Offline analysis and experimentation occurs in the data warehouse. Hive, BI tools (platfora, datameer), and raw mapreduce jobs are used to create aggregate reports, and non-product analytics such as customer program eligibility.
These tools are also used for ad-hoc analysis of full energy usage datasets, such as electric car charging trends or the impact of the super bowl on energy consumption.
In the future we look to link the two systems, enabling analytics developed offline to be ‘promoted’ to product calculations.
Transition: What’s been the result of a switch to hadoop architecture?
Batch analytics calculated via the producer pattern are much more amenable to the MR parallelization and take advantage of HBase row locality. Run time reduced significantly. Some jobs could be multi-tenant, which are easier to operate.
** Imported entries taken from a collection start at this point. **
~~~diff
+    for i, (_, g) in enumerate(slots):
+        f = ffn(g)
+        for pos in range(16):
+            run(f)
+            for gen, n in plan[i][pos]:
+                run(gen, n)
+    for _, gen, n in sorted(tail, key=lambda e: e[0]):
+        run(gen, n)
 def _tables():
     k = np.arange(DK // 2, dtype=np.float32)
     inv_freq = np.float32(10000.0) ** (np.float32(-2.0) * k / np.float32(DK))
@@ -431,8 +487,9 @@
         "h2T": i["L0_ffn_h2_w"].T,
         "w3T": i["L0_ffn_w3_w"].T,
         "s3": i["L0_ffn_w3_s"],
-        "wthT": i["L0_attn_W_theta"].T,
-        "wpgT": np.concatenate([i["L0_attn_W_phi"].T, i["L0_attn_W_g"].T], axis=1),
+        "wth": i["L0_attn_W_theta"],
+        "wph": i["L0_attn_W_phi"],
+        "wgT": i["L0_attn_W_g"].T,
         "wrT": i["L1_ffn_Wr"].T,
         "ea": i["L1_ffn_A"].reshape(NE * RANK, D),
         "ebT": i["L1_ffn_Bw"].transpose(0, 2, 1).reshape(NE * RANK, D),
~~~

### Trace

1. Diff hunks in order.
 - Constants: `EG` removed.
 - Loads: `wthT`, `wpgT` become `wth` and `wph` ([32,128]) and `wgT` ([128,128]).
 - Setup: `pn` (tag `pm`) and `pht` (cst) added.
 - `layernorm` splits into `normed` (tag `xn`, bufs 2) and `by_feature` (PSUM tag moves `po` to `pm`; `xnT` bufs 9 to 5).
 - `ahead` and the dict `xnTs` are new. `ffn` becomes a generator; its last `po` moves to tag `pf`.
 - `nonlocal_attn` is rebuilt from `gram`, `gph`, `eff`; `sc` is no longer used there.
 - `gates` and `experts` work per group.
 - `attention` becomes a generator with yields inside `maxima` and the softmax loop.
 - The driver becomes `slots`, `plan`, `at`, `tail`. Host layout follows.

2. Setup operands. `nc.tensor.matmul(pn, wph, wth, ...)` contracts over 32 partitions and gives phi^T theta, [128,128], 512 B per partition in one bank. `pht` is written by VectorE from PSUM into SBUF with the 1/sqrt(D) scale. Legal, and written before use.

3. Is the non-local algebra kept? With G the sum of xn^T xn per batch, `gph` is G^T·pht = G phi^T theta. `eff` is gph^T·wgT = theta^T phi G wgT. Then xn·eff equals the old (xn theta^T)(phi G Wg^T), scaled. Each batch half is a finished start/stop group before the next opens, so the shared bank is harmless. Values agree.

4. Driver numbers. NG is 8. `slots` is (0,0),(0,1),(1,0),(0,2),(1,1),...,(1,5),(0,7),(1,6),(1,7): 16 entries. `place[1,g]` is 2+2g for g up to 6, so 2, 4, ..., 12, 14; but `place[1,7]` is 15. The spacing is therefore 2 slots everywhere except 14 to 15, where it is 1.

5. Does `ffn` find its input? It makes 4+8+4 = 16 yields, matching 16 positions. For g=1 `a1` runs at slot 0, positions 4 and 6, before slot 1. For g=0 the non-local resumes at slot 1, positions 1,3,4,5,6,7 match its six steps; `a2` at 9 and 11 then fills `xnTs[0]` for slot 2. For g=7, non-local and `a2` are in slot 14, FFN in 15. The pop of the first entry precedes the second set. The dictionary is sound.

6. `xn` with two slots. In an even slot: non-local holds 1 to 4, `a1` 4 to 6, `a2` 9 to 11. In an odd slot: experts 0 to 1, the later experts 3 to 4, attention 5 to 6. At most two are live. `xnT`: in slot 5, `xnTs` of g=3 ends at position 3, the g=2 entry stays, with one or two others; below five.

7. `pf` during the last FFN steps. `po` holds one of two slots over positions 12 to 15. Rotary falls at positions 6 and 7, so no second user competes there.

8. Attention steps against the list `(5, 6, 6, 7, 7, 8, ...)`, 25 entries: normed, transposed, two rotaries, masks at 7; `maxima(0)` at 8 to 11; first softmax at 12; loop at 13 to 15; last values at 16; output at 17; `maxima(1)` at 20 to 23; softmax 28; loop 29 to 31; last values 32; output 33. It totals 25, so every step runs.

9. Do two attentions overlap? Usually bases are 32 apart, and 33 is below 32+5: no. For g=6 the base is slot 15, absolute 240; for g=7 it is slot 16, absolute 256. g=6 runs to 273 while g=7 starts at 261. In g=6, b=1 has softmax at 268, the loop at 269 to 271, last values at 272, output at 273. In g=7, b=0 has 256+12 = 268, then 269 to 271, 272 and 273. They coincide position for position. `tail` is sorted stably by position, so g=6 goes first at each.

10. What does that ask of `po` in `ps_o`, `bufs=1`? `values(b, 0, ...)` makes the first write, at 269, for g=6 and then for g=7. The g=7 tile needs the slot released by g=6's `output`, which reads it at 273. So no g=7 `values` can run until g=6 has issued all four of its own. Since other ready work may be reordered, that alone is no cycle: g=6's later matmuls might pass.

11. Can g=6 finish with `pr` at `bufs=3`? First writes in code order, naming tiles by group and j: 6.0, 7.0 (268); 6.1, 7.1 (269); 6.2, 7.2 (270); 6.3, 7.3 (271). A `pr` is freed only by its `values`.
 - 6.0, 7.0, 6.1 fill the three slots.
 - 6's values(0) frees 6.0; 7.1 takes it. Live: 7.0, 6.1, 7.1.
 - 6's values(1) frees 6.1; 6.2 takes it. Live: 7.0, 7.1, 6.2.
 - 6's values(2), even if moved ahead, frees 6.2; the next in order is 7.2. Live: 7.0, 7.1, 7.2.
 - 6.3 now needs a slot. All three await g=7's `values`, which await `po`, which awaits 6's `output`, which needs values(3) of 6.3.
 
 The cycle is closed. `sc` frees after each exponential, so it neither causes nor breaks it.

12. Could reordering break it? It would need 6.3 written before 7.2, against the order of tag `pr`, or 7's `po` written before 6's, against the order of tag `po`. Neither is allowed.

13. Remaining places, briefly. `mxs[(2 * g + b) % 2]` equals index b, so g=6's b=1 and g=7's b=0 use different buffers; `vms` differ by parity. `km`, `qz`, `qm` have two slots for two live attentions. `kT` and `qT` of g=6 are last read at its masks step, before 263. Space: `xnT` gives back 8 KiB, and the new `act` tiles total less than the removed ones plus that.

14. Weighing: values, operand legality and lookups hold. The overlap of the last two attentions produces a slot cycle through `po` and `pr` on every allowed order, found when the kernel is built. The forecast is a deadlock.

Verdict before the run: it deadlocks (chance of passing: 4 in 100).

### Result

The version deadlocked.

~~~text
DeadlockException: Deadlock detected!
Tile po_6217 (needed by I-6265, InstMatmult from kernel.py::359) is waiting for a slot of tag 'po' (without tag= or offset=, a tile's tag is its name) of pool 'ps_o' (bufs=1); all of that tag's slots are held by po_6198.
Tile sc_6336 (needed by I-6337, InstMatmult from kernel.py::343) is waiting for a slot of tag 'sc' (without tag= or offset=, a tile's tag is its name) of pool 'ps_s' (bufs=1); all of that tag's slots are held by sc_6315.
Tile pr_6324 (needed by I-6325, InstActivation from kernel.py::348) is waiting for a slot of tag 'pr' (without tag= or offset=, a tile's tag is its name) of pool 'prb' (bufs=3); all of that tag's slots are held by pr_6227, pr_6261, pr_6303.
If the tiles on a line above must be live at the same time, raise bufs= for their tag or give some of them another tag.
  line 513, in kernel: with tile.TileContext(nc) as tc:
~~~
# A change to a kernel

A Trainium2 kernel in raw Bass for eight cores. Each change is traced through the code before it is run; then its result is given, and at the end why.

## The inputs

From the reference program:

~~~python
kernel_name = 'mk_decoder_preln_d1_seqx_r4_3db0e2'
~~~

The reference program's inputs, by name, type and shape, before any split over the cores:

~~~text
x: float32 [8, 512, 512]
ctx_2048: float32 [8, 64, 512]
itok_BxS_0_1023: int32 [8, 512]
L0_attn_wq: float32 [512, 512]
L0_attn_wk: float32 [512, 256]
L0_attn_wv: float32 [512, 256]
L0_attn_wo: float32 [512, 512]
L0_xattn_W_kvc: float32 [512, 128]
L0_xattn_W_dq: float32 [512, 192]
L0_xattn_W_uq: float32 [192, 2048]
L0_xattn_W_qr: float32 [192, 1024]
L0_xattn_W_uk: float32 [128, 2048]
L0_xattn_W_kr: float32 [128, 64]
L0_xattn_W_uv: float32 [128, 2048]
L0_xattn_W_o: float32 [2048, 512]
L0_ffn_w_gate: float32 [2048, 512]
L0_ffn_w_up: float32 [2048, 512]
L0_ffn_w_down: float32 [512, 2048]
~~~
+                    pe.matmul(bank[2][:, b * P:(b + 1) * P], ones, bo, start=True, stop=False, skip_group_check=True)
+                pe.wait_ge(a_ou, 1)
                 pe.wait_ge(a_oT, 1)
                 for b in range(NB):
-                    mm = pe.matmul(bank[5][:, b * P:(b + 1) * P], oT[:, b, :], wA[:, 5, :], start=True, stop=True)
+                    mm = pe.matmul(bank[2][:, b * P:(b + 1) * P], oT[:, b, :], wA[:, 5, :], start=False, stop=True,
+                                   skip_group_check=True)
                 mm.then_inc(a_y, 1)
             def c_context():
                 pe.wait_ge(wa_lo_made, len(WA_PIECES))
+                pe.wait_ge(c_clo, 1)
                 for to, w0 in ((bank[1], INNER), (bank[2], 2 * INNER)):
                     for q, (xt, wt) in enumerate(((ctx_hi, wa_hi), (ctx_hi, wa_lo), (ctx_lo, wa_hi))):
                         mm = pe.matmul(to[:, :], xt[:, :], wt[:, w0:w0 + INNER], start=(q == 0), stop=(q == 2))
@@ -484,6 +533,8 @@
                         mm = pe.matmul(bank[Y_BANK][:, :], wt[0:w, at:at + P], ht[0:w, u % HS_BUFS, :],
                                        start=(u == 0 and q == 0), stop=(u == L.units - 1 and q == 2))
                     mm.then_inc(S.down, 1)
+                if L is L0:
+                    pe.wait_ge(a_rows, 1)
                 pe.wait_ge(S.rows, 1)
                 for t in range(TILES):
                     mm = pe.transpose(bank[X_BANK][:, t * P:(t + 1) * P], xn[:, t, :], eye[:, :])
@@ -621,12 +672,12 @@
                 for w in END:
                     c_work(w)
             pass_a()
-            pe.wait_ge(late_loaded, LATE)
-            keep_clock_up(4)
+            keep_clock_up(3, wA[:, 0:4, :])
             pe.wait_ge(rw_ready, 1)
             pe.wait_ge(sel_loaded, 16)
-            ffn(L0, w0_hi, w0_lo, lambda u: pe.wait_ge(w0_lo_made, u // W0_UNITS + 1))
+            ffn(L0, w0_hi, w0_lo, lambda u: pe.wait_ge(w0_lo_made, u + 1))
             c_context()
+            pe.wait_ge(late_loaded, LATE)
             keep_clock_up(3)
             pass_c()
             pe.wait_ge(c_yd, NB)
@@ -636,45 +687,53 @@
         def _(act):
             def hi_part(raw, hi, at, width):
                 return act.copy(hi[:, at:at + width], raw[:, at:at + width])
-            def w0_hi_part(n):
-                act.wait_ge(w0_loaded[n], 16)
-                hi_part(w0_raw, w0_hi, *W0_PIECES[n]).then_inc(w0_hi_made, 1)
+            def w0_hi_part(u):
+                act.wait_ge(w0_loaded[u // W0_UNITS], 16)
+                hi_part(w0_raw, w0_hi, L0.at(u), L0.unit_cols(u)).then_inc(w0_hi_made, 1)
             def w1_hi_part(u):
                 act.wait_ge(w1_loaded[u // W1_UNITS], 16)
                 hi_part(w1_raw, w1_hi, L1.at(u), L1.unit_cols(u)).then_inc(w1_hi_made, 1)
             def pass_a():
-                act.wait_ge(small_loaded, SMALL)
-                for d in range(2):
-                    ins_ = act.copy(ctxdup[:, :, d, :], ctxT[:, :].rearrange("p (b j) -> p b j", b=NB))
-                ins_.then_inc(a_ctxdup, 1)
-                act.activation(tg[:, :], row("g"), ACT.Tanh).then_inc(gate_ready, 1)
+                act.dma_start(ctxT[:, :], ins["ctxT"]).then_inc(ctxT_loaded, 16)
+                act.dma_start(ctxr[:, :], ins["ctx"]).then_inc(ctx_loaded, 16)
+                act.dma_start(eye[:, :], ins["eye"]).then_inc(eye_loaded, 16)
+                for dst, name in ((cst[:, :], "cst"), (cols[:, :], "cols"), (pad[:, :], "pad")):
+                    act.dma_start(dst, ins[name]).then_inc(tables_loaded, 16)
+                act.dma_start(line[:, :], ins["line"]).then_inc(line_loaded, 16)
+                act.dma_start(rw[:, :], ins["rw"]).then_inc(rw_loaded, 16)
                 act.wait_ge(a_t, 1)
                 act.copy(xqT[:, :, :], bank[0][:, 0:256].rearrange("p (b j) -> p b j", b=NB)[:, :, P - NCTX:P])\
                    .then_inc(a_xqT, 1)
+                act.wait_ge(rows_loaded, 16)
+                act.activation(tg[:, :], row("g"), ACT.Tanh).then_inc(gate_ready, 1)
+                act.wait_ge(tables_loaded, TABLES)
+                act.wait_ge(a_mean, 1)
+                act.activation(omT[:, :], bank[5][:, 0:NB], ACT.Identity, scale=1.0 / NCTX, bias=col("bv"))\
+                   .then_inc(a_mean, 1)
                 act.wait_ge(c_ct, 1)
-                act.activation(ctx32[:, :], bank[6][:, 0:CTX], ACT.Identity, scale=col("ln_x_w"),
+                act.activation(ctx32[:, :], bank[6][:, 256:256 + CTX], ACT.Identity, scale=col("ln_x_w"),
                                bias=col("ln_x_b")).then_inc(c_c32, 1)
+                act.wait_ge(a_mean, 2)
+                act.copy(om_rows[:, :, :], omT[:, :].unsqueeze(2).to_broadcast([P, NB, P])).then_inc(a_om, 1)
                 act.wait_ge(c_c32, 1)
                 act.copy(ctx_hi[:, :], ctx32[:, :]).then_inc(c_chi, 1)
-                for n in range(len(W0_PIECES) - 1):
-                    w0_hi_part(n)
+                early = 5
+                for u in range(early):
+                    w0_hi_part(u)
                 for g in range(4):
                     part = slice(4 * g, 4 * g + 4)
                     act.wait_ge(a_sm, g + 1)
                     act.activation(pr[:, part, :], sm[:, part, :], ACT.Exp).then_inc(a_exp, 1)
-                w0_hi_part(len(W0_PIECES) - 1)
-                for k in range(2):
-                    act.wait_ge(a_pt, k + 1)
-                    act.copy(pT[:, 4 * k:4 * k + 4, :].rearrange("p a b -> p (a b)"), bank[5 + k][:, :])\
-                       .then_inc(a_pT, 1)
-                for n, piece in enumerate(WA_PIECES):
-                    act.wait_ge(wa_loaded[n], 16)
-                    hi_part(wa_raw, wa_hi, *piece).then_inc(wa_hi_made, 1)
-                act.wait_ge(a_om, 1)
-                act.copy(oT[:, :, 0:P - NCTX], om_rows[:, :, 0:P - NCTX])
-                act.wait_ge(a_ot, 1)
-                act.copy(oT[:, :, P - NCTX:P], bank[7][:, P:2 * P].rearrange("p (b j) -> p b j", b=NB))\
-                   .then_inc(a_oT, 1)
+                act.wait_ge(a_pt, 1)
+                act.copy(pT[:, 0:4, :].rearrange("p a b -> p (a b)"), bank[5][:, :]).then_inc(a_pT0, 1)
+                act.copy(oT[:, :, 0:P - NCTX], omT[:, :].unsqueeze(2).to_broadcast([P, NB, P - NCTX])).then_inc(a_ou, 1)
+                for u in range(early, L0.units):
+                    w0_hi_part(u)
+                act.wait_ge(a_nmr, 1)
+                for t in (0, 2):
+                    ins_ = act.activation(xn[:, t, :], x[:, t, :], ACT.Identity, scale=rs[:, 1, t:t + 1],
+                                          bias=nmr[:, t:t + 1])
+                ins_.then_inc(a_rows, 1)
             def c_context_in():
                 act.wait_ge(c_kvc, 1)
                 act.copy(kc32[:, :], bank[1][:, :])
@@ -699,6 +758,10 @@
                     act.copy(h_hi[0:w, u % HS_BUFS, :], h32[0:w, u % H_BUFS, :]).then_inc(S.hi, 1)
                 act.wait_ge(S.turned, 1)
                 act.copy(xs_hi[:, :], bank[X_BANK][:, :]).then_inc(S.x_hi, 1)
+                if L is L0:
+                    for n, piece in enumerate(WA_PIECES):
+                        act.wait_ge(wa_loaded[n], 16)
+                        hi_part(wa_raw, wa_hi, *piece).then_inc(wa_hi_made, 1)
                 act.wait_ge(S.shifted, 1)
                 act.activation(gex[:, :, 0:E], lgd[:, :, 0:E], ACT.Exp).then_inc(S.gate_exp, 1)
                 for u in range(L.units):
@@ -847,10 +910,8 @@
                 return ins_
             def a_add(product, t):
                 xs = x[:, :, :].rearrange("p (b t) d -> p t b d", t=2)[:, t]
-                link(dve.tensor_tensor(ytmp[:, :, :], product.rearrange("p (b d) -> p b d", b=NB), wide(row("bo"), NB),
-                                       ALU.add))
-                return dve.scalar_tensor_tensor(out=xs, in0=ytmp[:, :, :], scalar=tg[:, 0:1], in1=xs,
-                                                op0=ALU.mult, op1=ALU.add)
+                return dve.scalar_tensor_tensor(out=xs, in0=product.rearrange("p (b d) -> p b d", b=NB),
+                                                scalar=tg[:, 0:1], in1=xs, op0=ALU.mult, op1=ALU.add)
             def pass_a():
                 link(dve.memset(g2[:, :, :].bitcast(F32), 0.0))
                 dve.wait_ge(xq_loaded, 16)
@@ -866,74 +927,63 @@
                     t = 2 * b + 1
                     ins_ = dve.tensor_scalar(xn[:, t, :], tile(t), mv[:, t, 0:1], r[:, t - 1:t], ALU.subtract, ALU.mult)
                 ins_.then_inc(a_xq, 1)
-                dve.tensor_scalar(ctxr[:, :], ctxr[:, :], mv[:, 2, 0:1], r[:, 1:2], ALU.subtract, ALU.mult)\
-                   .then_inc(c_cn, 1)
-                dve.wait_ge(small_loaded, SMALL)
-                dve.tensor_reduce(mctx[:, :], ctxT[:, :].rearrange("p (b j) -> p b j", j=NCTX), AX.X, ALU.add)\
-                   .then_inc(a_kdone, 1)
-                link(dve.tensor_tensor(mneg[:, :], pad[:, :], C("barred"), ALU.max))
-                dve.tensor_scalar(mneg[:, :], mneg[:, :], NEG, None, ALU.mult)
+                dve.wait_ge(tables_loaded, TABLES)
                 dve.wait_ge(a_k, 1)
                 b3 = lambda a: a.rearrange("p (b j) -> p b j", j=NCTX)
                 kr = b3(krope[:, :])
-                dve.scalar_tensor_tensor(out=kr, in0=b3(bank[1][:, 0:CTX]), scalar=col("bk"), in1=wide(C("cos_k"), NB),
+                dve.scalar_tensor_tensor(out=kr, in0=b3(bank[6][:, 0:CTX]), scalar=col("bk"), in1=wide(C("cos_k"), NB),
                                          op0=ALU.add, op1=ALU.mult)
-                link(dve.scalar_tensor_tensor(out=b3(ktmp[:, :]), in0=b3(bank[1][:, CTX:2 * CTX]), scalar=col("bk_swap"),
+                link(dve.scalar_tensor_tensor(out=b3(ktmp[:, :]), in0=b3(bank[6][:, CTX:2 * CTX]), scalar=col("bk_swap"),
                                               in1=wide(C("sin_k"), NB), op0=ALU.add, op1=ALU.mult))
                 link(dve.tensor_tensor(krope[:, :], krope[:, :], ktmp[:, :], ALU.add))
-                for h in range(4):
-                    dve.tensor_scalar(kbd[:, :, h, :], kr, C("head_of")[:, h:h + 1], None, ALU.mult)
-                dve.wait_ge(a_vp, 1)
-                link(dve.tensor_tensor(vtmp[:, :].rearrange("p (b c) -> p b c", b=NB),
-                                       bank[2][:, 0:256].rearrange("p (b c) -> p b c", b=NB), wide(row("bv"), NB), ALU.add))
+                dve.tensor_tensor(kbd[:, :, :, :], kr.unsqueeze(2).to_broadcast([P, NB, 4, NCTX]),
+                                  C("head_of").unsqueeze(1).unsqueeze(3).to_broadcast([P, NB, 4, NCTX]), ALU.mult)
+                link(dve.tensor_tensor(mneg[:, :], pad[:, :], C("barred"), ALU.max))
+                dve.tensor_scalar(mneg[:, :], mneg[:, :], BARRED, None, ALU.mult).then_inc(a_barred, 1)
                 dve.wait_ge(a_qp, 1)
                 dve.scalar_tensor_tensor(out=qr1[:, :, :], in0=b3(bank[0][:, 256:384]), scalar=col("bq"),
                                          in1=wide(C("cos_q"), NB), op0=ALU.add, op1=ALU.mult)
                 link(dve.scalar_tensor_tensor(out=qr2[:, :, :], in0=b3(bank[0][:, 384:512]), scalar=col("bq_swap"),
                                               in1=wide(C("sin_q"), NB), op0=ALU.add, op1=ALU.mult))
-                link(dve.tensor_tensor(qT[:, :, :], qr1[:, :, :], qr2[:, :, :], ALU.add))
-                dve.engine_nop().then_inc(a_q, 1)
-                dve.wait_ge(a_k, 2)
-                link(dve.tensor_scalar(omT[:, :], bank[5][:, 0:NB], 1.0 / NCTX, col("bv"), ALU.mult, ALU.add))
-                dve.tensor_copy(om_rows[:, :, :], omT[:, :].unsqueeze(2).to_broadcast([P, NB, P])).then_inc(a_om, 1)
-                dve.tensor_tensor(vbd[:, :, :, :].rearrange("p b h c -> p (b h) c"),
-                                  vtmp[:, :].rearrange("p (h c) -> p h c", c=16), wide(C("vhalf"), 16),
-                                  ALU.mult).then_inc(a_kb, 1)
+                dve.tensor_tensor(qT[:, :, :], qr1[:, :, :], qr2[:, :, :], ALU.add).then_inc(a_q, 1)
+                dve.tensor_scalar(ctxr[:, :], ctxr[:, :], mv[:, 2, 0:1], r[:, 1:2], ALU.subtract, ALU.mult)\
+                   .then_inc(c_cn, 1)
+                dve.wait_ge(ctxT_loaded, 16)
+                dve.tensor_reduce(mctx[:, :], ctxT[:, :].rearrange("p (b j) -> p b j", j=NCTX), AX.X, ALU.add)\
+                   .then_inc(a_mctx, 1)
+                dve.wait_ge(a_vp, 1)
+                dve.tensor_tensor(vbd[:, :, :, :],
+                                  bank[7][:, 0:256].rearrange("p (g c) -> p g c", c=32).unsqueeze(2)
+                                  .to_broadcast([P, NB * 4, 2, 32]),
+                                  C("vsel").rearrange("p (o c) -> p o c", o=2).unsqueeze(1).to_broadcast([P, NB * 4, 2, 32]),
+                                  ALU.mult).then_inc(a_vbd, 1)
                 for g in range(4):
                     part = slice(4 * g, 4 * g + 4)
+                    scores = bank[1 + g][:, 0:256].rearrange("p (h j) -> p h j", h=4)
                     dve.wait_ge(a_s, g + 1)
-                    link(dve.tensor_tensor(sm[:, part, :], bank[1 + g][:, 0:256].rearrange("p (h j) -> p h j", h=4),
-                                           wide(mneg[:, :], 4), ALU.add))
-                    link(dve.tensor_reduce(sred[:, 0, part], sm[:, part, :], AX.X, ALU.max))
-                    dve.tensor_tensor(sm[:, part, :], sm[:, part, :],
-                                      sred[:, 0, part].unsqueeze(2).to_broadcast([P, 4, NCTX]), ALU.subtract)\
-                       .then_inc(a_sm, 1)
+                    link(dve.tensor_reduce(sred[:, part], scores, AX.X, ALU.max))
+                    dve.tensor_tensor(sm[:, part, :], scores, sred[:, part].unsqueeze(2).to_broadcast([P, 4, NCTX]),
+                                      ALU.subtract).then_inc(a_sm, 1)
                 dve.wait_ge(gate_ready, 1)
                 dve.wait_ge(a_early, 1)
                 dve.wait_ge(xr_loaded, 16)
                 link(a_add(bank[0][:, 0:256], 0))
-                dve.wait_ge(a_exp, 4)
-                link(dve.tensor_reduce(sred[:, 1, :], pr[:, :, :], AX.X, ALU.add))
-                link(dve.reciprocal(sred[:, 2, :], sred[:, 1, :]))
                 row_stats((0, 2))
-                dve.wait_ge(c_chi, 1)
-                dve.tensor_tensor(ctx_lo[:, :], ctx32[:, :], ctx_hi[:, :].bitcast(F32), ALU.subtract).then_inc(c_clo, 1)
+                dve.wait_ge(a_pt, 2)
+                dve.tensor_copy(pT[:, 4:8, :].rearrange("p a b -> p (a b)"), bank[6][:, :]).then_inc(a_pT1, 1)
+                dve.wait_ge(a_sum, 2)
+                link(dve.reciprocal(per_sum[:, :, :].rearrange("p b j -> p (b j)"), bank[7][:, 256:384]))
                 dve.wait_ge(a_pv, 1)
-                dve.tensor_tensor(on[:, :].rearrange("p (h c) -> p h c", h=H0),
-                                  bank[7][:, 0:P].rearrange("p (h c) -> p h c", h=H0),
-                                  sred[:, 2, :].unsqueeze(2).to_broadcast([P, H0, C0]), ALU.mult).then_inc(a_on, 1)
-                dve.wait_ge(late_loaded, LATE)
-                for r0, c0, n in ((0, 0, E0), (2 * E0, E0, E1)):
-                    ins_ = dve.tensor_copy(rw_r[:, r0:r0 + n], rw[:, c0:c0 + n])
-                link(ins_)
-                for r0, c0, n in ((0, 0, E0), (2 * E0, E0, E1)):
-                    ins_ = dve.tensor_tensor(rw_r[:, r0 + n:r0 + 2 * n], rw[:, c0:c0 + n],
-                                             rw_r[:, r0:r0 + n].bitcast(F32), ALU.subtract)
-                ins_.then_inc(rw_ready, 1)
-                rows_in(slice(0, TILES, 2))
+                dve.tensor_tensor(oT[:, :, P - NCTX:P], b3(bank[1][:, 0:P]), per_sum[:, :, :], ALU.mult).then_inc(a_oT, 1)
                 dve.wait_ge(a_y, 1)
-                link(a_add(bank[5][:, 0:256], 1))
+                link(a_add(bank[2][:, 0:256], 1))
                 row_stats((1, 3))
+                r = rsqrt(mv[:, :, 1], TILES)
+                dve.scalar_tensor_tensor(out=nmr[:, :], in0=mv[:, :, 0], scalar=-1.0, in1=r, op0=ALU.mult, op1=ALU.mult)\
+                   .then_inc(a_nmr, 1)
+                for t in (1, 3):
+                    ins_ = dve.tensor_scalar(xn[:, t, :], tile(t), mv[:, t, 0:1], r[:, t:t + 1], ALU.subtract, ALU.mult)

Individual insight query latency dropped from several seconds to ~10ms. Our performance tests measure at the 99.999% point on the latency tail, so average time is even faster. Query latency has been critical for SOA-model SLA’s, since multiple external services will access this data in real time.
Analytic development time is faster, although it could still be improved. Development speedups came from adding a data warehouse cluster for development and experimentation, which used more analyst friendly tools like hive and scalding. Also, the entity-based schema used in production is more amenable to adding new data.
Transition: We’ve had some success but encountered challenges along the way. Here are some lessons we learned:
There are numerous experts in the HBase community, and chances are someone has tried to do what you have
Cloudera support critical in helping with hadoop challenges:
Cloudera Support
Issue resolution and escalation. Ex:Jobtracker memory issues and configuration. Escalate to the larger hadoop community
Backport critical patches. HBase sequence ID and cell overwrite bugs
Tuning and configuration guidance. HBase, sqoop
Apache HBase community
Community technical guidance: message boards, meetups, Hbasecon
New feature development: hbase community always open to new ideas for improvements
Roadmap planning: What relevent features will be released in the next versions of the software,. Ex, how would stripe-compaction or new block cache implementations impact your architecture?
Refs:
HBase-8521 (cell overwrites)
HBase-6590 (hfile sequence id’s)base
HBase-10958 (blindspot)
Transition: Other lessons learned
With any moderately sized hadoop cluster you will need infrastructure to collect logs, monitor processes, and analyze metrics. We have effectively used cloudera manager for this purpose. CM will alerting on service process status changes, report performance metrics like read-latency, clock-skew. Post-issue forensics via log file analysis. Custom charting enables you to create dashboards to analyze your specific bottlenecks or recurring issues.
Upgrade often. Hadoop components are routinely patched, so be sure to upgrade and use cloudera and the community to understand issues with your current releases. Always test your upgrades.
Backup data for safety. We use HBase snapshot exports, then distcp to a backup cluster. Cloudera manager has a useful UI for managing distcp’s.